By Rob Fisher, Lead Back End Developer in Mobas' Digital team.
Unit testing of code is something rarely done by developers or web design agencies, and it’s even rarer for those commissioning software to understand the huge benefits. Why developers avoid unit testing is a subject for another time: here we will look at the benefits for the project owners.
One of Mobas’ corporate clients has a requirement for a complex system of providing pricing based on vehicle rates, additional package rates and seasonal rates throughout the year. In addition, in some cases rates are overridden for weeks and weekends. The potential variations are huge and constantly changing.
User testing such a complex environment is near impossible and constant ongoing changes and enhancements would lead to regressions (new software bugs) which would endanger the system’s core operation.
The chosen solution was to use TDD (Test Driven Development), where a whole range of tests were written upfront, covering all aspects of system operation. Code was then written until all of the tests passed and, where necessary, the code was then refactored into more efficient units and tested once again.
As a part of our continuous integration process, unit tests are run hourly. If the tests pass, this essential aspect of the system is proven to be working perfectly. Conversely, should new changes have been made to the system causing regression, the tests would break allowing developers to take immediate remedial action.
As a result the owner of the system has solid evidence of a key and complex aspect of their system working perfectly, not just an overall impression or promise that the whole system probably works.

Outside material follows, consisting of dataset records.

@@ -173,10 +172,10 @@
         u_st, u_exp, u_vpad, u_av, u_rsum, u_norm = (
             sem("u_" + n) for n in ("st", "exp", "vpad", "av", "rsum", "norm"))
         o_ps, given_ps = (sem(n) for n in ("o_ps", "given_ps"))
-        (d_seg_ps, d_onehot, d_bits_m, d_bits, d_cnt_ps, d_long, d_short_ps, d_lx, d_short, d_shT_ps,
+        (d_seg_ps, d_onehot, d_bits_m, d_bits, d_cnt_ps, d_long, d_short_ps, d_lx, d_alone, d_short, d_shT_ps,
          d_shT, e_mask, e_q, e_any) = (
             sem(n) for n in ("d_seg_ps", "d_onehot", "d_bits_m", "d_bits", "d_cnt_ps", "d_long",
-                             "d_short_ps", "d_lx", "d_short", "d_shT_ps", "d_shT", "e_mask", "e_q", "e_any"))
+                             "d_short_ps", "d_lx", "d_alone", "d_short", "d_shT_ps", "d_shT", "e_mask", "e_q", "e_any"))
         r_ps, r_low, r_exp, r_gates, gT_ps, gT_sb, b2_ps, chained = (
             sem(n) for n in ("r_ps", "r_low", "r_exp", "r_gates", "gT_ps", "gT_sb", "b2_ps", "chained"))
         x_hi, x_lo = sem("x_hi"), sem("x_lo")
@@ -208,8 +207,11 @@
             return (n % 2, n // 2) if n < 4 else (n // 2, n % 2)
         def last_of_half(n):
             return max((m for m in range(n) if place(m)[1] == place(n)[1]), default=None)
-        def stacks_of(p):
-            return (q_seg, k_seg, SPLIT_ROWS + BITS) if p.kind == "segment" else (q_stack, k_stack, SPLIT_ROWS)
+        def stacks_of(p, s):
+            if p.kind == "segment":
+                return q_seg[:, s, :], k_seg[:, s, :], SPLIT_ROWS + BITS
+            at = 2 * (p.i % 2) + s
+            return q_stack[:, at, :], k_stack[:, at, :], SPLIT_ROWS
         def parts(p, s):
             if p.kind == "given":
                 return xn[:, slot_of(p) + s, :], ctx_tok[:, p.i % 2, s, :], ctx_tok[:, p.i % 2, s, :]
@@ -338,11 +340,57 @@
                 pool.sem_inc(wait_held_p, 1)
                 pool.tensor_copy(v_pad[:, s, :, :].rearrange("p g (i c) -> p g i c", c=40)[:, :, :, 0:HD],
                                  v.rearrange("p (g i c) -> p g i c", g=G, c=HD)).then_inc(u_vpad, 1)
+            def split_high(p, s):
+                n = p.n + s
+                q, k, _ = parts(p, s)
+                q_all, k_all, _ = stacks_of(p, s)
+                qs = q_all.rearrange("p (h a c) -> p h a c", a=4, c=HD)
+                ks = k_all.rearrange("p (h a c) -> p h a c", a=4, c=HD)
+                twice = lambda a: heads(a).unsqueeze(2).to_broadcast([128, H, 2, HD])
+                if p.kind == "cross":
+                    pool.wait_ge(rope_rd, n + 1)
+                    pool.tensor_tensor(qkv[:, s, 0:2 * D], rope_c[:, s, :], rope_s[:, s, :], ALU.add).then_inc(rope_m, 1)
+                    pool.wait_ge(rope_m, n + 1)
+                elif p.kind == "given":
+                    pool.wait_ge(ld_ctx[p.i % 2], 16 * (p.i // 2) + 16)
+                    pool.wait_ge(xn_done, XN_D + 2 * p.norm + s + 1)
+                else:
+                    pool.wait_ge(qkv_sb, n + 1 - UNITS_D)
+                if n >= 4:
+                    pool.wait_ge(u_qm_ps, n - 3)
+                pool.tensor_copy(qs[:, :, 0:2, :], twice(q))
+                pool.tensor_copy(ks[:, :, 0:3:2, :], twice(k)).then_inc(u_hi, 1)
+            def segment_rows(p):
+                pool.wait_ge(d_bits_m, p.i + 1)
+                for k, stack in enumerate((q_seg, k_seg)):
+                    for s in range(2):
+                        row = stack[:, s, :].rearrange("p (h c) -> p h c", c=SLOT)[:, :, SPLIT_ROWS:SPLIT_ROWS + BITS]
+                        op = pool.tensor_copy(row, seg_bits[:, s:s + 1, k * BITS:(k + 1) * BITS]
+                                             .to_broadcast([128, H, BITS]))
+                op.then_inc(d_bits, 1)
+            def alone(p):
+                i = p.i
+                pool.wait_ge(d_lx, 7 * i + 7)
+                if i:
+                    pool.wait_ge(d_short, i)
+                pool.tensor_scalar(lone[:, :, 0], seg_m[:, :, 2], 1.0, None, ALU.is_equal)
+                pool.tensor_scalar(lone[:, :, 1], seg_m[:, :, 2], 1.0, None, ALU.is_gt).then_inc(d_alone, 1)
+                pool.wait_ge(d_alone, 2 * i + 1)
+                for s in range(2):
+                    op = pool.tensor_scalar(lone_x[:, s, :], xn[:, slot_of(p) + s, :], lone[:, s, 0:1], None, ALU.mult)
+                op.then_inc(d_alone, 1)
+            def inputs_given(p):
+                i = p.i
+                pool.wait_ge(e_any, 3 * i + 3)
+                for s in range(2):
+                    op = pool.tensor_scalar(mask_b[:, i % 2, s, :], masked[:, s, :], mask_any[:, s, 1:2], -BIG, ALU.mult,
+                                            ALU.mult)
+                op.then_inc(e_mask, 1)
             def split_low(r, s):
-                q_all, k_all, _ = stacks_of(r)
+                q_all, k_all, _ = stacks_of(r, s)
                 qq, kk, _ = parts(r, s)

Better design from the outset
Developers who know that their code has to be testable write in a thoughtful manner facilitating testability. Code then tends to be written in smaller units, and lower complexity in code is both easier to understand and maintain. Issues are found early on as tests fail to pass and any problems have to be confronted early, leading to less bugs in the production system.
The owner of the system has a far more elegant and robust solution.
Easier and safer to modify and refactor existing functionality
Complex code bases get changed over time due to ongoing enhancements, patches and configuration changes. It’s a normal part of the program development process to test whether new units of code break old capabilities: this is called regression testing. Old tests are run against the new code to check whether they still work.
If, however, the original capabilities were built without tests, regression testing becomes almost impossible, As multiple code changes are made, bugs are far more likely to be introduced often in totally unexpected and hard-to-debug locations regardless of how carefully they are implemented.
As the owner of new software you are unlikely to have deep technical knowledge. A well unit tested codebase provides some peace of mind that the code base has some quality and is far more likely to cope with ongoing modification.